The Institute of Electrical and Electronics Engineers Signal Processing Society (IEEE SPS) has appointed the School of Engineering Professor Distinguished Lecturer.
Dimitri Van De Ville, professor and head of the medical image processing laboratory, has just been awarded the title of Distinguished Lecturer for a period of two years. Through various conferences, he will contribute to the visibility and reputation of his field of research and our institution. A first presentation will be given at the Indian Institute of Technology by videoconference on February 2 at 1:00 pm. Link to watch the conference.

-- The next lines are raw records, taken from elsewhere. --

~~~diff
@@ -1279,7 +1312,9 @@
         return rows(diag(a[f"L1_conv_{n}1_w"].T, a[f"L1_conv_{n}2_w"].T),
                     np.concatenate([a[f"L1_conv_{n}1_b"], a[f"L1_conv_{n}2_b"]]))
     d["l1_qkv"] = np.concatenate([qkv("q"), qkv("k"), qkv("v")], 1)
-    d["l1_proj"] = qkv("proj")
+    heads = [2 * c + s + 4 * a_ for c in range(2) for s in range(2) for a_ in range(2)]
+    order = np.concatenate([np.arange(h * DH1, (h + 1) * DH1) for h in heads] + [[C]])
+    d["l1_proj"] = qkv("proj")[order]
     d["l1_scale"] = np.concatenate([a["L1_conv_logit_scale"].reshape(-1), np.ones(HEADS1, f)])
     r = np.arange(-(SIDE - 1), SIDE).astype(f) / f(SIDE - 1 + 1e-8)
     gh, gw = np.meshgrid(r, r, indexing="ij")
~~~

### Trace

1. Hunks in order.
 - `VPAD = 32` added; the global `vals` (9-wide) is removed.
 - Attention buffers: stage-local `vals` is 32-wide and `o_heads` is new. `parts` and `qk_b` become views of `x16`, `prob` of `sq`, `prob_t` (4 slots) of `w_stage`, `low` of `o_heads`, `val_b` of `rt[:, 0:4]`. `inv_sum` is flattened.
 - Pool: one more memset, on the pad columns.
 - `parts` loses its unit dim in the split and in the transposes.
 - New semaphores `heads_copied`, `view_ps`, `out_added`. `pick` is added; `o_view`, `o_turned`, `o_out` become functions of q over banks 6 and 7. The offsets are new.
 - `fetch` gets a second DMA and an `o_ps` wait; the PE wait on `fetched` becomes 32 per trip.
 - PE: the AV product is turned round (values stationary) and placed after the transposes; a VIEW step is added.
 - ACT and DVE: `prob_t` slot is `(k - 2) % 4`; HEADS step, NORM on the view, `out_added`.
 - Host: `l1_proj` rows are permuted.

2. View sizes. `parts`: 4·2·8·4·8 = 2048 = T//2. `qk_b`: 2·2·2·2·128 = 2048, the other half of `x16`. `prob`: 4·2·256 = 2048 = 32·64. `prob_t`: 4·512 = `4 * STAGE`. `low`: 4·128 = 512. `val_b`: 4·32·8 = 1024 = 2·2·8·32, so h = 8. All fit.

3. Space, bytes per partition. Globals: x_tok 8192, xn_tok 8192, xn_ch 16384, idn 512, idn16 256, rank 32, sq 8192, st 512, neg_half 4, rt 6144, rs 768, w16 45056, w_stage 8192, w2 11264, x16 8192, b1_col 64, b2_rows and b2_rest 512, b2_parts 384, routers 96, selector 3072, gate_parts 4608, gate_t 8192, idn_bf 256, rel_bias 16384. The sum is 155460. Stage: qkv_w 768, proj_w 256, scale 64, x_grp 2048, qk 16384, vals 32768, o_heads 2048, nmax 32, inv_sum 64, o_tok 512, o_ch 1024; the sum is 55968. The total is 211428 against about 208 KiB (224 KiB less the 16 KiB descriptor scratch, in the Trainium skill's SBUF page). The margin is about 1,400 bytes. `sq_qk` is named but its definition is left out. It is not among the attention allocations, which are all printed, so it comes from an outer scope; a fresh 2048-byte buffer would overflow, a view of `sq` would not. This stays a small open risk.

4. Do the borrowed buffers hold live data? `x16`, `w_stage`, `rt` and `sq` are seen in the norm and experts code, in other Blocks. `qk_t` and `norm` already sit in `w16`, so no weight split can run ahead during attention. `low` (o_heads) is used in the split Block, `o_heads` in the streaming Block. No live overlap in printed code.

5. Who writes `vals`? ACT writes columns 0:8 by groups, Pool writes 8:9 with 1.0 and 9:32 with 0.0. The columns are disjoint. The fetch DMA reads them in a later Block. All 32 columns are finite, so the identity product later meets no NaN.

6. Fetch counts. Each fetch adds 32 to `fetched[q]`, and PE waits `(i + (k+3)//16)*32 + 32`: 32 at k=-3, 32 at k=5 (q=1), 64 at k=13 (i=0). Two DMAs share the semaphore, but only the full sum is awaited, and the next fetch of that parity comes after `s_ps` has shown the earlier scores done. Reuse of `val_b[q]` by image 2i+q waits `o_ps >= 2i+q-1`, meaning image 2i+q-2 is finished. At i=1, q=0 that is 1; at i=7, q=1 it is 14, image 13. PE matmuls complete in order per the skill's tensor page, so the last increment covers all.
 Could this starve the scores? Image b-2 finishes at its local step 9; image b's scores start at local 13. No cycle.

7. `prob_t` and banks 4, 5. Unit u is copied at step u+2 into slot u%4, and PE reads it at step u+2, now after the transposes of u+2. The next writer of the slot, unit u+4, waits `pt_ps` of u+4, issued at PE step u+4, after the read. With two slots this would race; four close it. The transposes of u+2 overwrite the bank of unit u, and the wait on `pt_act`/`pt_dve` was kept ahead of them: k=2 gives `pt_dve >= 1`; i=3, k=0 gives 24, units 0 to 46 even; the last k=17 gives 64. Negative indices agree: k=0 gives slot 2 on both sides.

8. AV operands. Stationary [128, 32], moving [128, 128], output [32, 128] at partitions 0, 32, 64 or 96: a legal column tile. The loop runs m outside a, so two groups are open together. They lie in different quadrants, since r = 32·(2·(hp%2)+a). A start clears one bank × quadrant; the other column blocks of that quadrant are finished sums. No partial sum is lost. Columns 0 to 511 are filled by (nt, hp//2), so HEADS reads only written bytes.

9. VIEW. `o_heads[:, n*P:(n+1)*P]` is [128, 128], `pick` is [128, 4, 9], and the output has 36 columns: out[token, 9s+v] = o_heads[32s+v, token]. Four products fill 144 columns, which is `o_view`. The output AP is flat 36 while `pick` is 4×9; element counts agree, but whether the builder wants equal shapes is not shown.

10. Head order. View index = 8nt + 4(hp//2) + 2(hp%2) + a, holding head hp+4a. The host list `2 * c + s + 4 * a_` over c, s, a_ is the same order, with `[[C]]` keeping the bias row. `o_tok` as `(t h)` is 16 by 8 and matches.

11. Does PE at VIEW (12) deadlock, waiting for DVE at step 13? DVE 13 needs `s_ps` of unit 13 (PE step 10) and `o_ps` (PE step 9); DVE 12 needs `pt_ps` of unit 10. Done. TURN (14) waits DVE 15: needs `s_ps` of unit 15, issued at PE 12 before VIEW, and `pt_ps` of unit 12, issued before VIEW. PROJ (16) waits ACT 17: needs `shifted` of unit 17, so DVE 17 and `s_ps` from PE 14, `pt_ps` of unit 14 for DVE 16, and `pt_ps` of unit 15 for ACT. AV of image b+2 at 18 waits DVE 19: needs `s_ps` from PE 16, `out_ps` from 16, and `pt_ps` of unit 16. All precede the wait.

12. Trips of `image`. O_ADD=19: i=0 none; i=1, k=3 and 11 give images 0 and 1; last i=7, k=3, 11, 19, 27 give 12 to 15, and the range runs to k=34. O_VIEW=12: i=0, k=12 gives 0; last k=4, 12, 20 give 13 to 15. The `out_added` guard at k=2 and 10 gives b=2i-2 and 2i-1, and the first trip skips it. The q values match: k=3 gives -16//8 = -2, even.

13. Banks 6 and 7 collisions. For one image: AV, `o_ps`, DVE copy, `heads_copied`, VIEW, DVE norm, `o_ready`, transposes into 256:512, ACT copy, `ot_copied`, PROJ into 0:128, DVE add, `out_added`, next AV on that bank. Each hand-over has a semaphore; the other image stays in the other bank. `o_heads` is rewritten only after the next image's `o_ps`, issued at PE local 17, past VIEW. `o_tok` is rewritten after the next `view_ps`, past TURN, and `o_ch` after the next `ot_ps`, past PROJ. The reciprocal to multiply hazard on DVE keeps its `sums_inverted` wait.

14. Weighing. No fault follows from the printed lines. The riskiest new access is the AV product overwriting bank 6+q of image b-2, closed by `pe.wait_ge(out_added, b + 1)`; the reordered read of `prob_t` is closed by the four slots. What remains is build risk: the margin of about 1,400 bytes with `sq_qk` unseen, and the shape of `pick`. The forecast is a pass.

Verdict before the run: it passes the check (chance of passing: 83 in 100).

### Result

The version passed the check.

The IEEE SPS Distinguished Lecturer program allows renowned researchers and authors in the field of signal processing to give various lectures. Speakers are nominated by technical committees, chapter chairs, editorial boards and selected by the Society’s Award Board. Five Distinguished Lecturers have been appointed for the period 2021-2022.
The next lectures by Professor Van De Ville will take place on 26 March 2021 at 10.30 am (IEEE Signal Processing Society, Gujarat Chapter, Nano Electronics and Bioscience Symposium) and on 9 June 2021 at 5 pm (29th IEEE Conference on Signal Processing and Communications Applications).
Dimitri Van De Ville’s talk
“Graph Signal Processing for Computational Neuroimaging”
State-of-the-art magnetic resonance imaging (MRI) provides unprecedented opportunities to study brain structure (anatomy) and function (physiology). Based on such data, graph representations can be built where nodes are associated to brain regions and edge weights to strengths of structural or functional connections. In particular, structural graphs capture major neural pathways in white matter using tractography on diffusion-weighted MRI data, while functional graphs map out statistical interdependencies between pairs of regional activity traces from resting-state functional MRI. Network analysis of these graphs has revealed emergent system-level properties of brain structure or function, such as efficiency of communication and modular organization.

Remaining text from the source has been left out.